Collection entries:
__________

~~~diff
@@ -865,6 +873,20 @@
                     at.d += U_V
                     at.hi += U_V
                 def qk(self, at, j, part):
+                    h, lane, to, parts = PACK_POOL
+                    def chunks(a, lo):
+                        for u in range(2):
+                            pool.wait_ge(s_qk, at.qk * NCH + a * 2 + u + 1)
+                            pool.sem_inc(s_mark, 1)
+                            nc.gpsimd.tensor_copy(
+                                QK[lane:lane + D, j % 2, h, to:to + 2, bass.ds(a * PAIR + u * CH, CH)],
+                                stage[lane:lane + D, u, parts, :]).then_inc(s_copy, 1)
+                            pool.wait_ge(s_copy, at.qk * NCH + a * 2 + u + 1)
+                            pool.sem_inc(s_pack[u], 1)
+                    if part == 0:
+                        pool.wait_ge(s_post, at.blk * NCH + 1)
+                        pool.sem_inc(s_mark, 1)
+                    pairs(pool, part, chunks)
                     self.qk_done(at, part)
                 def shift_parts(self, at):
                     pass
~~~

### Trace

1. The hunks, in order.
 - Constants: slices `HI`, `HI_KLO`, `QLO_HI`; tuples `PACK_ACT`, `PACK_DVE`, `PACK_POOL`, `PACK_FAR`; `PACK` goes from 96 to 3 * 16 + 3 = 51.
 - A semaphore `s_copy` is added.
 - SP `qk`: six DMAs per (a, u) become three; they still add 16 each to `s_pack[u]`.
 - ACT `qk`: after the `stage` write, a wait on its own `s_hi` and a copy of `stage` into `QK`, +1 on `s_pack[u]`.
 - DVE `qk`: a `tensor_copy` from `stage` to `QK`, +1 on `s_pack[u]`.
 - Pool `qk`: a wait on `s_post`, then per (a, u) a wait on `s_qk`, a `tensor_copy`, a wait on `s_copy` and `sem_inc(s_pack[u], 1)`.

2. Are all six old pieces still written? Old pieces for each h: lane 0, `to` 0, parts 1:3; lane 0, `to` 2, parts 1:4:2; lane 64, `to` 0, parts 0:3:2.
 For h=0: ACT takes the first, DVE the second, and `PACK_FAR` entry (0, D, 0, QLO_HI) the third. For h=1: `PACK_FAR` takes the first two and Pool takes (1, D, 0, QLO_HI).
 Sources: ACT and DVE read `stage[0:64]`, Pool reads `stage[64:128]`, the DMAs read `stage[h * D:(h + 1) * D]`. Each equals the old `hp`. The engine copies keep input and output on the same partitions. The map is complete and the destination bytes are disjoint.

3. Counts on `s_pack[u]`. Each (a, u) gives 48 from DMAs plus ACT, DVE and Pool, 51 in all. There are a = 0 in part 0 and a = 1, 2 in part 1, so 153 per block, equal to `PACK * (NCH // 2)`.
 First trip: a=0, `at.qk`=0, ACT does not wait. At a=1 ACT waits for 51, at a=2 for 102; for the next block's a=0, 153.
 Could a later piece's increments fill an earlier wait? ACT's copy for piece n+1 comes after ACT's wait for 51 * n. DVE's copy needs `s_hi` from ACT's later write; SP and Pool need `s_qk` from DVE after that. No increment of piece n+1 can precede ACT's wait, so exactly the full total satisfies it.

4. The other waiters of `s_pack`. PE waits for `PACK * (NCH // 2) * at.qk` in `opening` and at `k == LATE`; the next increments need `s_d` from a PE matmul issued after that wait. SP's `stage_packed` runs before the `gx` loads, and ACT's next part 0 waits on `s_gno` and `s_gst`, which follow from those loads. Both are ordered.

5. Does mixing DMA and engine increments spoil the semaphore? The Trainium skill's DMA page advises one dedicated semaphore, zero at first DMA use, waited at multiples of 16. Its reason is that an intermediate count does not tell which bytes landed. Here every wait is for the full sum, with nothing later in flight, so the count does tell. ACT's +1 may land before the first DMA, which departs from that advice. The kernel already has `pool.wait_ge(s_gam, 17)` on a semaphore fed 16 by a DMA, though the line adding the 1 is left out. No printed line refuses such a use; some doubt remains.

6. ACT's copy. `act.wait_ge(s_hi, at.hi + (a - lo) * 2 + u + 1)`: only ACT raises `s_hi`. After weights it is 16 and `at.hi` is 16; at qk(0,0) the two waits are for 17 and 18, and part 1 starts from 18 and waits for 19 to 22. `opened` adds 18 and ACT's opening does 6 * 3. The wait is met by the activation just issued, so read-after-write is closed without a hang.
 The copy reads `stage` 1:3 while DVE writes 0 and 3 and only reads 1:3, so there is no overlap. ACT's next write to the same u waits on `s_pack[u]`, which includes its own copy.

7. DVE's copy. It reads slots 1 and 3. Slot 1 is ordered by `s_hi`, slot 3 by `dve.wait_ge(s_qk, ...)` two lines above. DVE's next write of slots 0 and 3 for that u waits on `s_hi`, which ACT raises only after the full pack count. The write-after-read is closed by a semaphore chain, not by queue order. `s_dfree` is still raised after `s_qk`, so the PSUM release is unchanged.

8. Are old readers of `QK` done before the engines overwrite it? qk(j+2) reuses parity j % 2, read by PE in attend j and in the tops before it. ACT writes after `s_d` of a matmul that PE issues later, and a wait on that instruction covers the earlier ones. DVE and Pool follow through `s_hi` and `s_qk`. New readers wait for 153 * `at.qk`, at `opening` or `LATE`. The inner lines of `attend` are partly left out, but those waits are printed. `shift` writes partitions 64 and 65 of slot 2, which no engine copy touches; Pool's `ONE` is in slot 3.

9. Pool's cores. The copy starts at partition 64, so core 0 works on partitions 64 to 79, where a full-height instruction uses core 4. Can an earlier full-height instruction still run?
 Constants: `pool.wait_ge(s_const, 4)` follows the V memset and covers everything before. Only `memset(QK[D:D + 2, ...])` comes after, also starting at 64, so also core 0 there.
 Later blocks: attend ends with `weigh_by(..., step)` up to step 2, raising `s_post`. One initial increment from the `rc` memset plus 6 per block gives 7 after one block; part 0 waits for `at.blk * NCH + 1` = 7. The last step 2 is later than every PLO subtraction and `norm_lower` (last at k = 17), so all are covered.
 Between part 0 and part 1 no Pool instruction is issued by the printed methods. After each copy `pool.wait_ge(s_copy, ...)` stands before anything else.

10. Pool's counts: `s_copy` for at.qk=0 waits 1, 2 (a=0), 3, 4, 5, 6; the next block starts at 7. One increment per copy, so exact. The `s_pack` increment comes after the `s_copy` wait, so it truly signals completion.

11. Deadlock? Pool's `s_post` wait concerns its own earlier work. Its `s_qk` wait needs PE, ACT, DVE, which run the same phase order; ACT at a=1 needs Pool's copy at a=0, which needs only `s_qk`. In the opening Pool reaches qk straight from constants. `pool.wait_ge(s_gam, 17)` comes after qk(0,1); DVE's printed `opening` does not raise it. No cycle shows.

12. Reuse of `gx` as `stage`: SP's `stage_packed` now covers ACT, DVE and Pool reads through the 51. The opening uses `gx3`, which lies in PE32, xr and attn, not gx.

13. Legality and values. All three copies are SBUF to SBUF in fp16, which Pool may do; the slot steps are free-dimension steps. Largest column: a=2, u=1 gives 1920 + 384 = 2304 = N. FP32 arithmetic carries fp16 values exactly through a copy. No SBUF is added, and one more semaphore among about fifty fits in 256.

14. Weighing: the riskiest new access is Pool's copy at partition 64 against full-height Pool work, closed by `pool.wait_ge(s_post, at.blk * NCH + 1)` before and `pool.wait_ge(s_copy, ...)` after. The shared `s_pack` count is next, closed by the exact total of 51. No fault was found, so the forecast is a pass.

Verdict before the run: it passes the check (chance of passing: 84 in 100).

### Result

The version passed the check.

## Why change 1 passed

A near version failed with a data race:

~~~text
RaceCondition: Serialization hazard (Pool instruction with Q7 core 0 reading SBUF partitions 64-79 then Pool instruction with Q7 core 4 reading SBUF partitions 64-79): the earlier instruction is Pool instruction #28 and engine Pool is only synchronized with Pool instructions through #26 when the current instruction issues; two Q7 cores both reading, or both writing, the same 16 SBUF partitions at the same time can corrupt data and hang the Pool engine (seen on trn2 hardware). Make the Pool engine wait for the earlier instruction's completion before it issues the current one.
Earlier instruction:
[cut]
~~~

__________

Only a number is expected here: how many lines of the records above contain "added".

2